Вместо кофе они заказали шашлыки и сухое вино. О билете в кино Николай Степанович совсем позабыл, слушая веселую болтовню Лазаревой о ее студенческих годах, об «обществе спасения утопающих на экзамене». Как-никак и он не так уж давно сдавал сессии. Беседуя с Лазаревой, чувствовал себя моложе, проще, словно на какое-то время избавился от ответственности за всех и за все.
— Попросим чего-нибудь сладкого и шампанское. Идет? Кажется, шампанское — любимый напиток женщин.
— В детстве я обожала сладкую газированную воду. Теперь — сладкое газированное вино.
— Я заметил, что вы весьма последовательны… Татьяна Константиновна, вам знаком тот сиреневый субъект? — Николай Степанович взглядом указал на соседний столик, за которым сидела группа молодежи. Один из них, бритоголовый, в сиреневом свитере, что-то говорил приятелям, показывая в сторону Лазаревой и капитана.
— Нет. Первый раз вижу его.
— Значит, он знает меня. Вероятно, вместе плавали.
— И вы не помните?
— Бывает, что сделает парень рейс и укатит со своими вещичками. Разве всех упомнишь? — Николай Степанович взял карточку. — Так что мы закажем? Мороженое? Не простудитесь? Может, лучше торт?
— Пожалуй, кусочек торта. — Она подняла на него синие, словно излучавшие свет, глаза. — Вы, наверное, очень заботливый супруг.
— О, Леля этого уже не замечает, — полушутя ответил капитан.
— Этого нельзя не замечать. И вообще… жены моряков — самые счастливые женщины, — задумчиво продолжала Лазарева. — О них в море беспрестанно думают, ждут. Как ждут с ними встречи!
— Вот и выходите за моряка, — пошутил Николай Степанович.
— За Витеньку?
— За Виктора?! Ну, не… обязательно за него! — Капитан почему-то не мог представить себе Лазареву женой радиста.
Юнец в сиреневом свитере подошел к их столику, пригласил Татьяну танцевать.
— Мы еще ужинаем, — недовольно произнес Николай Степанович и исподлобья оглядел сиреневого, пытаясь вспомнить, где же он его видел.
— Вы ужинайте, а мы с доктором потанцуем, — не отставал юнец. — Ведь правда, вы доктор с «Иртыша»?
— Как врач советую вам в вашем состоянии пойти домой, отдохнуть, — ответила Лазарева и повернулась к капитану.
Юнец потоптался и вернулся к своим приятелям.
— Ремня бы ему, — пробурчал Николай Степанович.

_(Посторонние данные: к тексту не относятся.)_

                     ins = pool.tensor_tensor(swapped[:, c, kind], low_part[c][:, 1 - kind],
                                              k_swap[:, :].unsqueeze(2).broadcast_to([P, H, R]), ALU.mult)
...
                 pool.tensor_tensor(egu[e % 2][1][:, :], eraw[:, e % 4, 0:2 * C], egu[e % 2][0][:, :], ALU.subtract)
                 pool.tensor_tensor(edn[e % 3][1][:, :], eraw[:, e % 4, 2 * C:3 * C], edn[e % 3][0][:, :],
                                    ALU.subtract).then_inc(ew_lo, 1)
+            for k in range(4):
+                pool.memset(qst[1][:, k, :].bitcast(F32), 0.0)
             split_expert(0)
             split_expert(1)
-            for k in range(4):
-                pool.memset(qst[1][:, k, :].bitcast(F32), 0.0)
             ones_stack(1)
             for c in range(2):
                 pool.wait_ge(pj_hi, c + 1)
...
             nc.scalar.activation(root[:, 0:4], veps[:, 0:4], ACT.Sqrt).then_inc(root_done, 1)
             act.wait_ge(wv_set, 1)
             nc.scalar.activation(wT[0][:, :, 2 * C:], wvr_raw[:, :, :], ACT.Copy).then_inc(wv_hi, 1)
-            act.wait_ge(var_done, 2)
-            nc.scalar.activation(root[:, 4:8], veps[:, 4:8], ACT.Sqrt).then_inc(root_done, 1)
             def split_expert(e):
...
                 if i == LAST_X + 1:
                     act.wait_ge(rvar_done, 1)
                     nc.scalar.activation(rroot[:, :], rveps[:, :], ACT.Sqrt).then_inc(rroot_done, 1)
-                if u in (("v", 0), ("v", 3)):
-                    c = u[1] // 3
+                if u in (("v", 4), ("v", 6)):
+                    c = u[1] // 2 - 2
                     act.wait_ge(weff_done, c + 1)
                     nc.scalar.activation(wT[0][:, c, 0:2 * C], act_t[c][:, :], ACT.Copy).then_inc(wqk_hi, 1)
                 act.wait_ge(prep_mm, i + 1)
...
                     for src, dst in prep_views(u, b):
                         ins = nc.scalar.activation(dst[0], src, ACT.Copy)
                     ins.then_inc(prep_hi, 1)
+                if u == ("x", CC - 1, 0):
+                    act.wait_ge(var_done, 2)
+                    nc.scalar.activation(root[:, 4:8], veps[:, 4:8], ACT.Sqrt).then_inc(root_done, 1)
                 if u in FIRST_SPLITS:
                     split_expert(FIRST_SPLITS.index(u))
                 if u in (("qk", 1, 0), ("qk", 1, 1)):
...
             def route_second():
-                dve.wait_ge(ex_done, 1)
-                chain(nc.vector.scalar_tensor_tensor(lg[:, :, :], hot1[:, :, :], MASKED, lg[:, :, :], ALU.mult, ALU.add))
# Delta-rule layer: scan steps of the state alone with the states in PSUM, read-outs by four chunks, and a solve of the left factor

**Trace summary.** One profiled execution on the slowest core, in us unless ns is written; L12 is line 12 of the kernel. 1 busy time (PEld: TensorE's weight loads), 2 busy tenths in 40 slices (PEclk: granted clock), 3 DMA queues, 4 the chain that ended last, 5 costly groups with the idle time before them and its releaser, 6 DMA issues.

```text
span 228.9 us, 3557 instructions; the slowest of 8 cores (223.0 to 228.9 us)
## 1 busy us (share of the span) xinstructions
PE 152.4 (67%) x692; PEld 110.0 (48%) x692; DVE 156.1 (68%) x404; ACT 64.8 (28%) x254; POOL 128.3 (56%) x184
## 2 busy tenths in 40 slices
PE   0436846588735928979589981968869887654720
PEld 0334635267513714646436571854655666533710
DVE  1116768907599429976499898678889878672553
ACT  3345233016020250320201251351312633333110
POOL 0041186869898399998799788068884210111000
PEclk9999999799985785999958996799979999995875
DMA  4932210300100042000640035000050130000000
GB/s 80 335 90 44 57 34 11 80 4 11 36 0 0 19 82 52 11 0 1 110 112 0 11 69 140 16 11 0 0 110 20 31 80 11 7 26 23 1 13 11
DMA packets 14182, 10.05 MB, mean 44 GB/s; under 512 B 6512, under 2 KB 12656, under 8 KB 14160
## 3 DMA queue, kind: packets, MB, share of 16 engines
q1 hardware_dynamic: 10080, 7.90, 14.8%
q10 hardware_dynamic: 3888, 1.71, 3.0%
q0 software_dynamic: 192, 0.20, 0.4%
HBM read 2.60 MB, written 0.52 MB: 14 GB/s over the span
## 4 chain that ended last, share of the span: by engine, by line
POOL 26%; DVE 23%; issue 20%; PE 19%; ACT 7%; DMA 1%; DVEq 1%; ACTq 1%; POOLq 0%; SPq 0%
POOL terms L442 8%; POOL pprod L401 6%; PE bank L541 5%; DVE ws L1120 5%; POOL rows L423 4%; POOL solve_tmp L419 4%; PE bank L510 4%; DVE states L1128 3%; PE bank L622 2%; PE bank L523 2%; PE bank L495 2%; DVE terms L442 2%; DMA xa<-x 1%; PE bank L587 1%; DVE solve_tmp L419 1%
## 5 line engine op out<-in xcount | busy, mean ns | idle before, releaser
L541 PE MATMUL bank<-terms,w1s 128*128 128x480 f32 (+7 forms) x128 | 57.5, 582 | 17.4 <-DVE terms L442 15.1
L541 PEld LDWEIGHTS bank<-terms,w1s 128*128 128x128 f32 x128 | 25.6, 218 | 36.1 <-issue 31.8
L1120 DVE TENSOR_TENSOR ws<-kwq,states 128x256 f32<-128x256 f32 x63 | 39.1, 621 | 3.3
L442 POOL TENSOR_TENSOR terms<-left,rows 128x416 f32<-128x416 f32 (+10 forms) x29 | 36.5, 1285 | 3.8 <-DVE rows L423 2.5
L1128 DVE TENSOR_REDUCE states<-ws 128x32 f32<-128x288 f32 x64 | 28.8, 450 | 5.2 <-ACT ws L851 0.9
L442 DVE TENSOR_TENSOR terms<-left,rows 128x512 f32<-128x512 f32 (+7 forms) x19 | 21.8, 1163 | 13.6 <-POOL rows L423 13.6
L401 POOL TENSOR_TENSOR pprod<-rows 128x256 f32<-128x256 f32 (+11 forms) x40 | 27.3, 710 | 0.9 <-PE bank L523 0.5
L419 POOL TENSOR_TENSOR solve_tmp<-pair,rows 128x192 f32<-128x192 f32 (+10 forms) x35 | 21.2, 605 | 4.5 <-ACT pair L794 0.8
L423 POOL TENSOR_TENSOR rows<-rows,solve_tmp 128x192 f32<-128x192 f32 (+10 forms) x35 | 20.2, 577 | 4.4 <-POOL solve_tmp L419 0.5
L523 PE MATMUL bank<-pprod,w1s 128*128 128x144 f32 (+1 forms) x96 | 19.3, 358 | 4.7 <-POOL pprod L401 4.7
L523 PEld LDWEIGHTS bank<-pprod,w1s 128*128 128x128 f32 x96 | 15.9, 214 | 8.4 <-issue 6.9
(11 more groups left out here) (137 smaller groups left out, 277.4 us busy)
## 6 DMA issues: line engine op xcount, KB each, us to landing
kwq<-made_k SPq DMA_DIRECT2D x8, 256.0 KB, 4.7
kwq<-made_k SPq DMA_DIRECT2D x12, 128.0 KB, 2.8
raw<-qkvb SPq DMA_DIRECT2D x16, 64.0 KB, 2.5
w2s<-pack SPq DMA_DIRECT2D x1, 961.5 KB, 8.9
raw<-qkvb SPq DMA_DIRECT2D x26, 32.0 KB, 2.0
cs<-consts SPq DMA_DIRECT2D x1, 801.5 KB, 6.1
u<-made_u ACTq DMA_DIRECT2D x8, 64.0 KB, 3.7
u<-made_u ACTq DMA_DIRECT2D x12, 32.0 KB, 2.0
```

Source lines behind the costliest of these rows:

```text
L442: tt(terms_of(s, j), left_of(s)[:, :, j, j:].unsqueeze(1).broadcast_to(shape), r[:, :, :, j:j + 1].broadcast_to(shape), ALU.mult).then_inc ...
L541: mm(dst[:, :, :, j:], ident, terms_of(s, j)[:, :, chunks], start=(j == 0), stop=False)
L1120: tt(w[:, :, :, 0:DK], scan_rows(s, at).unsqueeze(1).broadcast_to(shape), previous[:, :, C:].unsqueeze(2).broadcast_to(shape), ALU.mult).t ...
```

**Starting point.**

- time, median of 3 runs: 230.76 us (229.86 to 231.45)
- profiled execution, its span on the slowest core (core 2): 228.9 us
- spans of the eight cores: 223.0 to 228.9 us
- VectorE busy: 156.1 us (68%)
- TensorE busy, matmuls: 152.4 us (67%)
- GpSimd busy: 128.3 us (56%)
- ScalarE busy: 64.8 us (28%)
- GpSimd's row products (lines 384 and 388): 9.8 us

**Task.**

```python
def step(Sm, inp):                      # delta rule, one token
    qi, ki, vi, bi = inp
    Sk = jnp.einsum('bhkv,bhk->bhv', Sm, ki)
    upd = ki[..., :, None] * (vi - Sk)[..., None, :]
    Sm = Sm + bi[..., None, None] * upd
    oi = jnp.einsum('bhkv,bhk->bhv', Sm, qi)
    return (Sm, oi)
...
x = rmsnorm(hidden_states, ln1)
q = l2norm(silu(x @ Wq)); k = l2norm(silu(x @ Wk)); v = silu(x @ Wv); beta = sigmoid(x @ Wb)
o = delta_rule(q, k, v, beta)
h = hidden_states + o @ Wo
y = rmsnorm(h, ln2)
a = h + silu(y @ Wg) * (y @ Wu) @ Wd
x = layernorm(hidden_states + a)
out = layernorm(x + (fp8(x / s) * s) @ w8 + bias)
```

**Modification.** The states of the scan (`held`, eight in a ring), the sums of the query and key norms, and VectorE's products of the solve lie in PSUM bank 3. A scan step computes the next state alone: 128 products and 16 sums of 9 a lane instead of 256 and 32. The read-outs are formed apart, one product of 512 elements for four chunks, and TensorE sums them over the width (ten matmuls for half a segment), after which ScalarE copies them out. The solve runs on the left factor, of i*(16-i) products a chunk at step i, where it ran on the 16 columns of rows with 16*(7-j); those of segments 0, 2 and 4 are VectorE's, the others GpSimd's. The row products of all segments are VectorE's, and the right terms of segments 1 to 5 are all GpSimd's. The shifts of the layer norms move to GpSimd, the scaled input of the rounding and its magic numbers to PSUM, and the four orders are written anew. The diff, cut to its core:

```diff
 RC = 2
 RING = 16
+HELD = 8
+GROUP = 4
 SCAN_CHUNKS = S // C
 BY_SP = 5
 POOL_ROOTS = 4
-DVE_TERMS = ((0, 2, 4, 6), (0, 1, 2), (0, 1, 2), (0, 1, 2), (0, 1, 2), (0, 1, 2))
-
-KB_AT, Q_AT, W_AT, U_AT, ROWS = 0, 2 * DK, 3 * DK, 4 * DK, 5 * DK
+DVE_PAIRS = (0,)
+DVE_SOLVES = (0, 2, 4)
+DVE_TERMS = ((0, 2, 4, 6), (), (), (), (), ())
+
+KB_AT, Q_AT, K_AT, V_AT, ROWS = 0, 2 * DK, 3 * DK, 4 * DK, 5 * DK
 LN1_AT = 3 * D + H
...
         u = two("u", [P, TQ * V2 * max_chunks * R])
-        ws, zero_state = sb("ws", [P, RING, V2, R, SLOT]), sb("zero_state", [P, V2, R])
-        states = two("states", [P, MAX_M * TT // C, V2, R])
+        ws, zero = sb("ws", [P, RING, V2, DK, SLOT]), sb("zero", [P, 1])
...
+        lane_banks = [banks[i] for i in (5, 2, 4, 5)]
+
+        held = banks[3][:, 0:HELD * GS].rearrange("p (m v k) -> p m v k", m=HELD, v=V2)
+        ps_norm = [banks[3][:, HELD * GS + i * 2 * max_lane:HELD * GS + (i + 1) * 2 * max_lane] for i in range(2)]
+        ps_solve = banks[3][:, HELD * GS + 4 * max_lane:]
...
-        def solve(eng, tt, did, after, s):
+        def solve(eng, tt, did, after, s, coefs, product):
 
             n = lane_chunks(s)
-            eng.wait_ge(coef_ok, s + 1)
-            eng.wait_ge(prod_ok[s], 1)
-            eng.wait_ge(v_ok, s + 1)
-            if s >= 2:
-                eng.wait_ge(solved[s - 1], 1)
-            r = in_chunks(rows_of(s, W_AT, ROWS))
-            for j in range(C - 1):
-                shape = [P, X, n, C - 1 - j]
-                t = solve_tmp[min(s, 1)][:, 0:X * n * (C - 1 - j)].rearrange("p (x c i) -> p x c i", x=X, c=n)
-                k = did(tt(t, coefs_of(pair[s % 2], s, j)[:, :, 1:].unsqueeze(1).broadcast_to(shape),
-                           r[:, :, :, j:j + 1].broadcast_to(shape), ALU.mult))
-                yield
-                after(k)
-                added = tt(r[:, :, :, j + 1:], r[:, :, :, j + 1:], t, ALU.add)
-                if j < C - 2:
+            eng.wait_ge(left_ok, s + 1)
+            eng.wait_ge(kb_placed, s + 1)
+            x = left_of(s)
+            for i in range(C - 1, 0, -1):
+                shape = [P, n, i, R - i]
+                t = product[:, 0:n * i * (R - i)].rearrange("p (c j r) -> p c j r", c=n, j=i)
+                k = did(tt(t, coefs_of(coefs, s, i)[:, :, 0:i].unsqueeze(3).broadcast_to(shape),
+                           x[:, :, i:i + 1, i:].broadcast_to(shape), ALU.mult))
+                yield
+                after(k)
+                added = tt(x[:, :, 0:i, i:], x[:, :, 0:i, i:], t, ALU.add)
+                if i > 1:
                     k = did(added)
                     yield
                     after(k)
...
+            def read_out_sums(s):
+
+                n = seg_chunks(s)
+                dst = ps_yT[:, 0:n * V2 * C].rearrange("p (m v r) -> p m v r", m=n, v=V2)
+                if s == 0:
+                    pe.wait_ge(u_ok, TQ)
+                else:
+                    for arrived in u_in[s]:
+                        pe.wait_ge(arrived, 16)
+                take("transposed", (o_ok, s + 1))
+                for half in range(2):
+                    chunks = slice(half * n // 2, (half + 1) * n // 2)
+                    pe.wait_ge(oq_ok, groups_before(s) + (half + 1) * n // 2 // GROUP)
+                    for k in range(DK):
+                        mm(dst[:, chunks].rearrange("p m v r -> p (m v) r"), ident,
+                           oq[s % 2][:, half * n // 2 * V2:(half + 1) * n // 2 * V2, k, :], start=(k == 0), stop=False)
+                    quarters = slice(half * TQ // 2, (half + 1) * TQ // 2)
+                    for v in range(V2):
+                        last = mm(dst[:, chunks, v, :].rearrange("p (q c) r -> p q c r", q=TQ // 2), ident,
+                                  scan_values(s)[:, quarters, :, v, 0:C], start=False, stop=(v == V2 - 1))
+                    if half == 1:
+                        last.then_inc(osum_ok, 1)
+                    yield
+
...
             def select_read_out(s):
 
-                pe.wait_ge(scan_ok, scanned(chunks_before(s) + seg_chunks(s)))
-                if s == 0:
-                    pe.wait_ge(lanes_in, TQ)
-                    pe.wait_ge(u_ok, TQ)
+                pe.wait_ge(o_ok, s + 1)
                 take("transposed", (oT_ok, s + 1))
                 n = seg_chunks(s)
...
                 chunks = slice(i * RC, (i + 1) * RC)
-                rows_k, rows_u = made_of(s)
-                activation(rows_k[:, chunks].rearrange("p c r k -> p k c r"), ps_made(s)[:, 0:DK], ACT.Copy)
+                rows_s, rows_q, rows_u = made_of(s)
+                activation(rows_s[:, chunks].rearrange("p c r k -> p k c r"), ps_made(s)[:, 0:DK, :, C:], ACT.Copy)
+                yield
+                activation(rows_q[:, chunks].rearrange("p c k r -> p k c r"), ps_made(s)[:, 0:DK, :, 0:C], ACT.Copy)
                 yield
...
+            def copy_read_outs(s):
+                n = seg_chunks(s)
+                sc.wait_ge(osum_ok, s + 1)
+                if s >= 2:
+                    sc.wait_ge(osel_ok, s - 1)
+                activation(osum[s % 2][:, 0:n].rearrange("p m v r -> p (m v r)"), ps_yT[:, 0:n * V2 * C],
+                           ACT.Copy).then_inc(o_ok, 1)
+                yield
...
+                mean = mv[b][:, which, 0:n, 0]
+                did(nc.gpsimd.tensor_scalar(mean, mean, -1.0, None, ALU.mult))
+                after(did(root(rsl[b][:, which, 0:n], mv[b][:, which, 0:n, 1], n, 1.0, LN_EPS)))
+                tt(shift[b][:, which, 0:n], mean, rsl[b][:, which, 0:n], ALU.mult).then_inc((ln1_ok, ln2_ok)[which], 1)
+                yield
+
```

— А вы грозный родитель! — рассмеялась Татьяна. — Сколько вашему?
— Девятнадцать.
— Как же это? Такой взрослый… у вас?
— Сын жены.
— У вас с ним, наверное, товарищеские отношения?

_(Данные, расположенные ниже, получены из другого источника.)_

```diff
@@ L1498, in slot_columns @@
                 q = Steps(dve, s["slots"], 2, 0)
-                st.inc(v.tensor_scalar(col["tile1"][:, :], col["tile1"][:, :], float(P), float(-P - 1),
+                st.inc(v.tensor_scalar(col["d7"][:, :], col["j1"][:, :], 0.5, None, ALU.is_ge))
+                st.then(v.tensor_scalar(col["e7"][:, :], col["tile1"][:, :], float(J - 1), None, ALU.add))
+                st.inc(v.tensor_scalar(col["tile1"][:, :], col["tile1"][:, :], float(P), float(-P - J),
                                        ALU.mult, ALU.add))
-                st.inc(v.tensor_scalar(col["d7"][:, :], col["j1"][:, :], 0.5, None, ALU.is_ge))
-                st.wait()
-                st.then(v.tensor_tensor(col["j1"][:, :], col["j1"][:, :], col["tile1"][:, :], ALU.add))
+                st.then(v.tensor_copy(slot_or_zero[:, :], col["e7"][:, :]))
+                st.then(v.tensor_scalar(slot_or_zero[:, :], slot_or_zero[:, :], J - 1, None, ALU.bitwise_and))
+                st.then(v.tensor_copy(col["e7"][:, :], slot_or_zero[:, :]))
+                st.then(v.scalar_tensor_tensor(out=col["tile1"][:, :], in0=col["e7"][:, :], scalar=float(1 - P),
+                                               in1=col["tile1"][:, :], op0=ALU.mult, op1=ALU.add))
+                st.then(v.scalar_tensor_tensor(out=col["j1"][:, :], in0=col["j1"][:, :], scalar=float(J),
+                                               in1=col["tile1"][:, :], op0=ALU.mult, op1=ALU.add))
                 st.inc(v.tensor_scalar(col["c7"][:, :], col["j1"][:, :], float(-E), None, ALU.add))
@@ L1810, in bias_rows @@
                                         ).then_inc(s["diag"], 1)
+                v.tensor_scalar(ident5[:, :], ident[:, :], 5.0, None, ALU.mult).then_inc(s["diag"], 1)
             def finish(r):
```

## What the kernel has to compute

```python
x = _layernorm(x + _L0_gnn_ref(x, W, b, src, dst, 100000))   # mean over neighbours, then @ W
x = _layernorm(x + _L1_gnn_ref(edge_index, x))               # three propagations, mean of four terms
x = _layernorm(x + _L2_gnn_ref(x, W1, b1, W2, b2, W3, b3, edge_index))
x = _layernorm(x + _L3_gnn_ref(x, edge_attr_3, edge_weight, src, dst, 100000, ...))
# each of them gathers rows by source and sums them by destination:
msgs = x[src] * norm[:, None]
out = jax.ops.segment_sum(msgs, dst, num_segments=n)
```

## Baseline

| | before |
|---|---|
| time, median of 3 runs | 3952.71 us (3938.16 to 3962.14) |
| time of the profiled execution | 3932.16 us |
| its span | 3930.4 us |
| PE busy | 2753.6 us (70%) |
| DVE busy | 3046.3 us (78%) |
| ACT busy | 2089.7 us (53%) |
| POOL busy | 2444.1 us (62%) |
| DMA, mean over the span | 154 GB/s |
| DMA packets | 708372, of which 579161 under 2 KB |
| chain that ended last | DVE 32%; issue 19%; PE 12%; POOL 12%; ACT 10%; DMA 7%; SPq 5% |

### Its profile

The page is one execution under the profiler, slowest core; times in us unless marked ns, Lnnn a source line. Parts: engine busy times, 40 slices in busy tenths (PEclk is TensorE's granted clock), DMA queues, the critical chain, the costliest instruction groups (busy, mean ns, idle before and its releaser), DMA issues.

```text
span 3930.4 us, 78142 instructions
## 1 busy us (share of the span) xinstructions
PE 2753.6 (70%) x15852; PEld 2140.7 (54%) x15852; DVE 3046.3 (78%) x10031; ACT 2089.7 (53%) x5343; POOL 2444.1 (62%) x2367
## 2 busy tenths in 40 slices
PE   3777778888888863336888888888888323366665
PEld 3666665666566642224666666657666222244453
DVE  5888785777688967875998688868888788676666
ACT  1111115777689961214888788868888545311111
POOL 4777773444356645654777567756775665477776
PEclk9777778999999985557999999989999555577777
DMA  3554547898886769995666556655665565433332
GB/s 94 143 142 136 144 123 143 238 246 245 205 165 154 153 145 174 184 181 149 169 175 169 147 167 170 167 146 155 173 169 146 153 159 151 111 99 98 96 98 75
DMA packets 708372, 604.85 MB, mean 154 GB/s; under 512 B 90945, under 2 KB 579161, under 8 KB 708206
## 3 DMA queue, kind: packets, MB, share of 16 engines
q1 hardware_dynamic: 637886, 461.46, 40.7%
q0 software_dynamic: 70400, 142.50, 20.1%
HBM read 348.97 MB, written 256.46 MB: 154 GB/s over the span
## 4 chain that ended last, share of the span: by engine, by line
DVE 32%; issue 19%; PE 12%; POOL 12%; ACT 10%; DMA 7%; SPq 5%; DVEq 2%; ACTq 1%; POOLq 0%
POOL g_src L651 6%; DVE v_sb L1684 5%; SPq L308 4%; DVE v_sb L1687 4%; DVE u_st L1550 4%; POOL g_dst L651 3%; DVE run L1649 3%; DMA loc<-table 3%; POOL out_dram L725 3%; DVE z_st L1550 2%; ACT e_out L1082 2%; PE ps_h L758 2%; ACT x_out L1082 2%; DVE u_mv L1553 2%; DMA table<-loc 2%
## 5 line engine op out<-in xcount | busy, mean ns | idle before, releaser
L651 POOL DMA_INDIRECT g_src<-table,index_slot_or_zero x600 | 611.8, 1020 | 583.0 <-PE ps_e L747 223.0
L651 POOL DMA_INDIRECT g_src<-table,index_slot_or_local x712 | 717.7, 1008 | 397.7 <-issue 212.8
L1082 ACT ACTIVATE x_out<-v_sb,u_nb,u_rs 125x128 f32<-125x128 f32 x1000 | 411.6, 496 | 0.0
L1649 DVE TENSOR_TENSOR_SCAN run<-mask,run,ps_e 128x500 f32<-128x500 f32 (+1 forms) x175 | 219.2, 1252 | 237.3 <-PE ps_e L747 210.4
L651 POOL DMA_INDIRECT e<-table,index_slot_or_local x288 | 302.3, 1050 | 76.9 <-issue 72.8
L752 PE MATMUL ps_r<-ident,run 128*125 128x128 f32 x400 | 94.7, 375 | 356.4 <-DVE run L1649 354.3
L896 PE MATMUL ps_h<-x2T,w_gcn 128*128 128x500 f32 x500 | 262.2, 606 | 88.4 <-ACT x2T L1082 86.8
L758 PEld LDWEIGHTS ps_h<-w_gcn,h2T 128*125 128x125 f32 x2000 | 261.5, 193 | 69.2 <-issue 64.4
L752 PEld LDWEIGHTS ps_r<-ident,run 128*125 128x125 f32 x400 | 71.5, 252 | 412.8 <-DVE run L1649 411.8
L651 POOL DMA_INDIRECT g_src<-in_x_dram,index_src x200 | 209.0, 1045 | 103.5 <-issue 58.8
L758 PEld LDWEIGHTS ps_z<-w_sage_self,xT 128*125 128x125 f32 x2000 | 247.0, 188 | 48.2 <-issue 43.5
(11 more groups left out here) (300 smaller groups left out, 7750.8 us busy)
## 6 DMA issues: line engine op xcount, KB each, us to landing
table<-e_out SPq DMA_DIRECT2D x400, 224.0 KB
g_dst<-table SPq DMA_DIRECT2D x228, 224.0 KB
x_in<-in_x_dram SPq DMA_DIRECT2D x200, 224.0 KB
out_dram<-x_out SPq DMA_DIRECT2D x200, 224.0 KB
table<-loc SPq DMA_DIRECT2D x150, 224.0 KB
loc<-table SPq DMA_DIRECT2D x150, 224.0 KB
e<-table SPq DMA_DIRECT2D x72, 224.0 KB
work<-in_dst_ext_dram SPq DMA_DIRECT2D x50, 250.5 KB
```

— Ну нет. Отношения у нас с ним далеко не блестящие. — И вдруг Николаю Степановичу захотелось рассказать Татьяне, поделиться своей обидой.
— Может, не он один виноват? — осторожно заметила Лазарева.
— А кто же, я виноват?
— Нет, нет. Я лишь подумала, что мать должна была воспитать ну если не любовь, то признательность, уважение.
— Уверяю вас, я не жду никаких благодарностей, лишь элементарного внимания.
— Понимаю. Однако я думаю, при вашем характере сынок не разгуляется. А вот у наших соседей — отец в море, а дома дым коромыслом: у мамы своя компания, у сына своя, что отец ни заработает — все по ветру.
— Но неужели же отец не может разобраться и положить конец этому безобразию?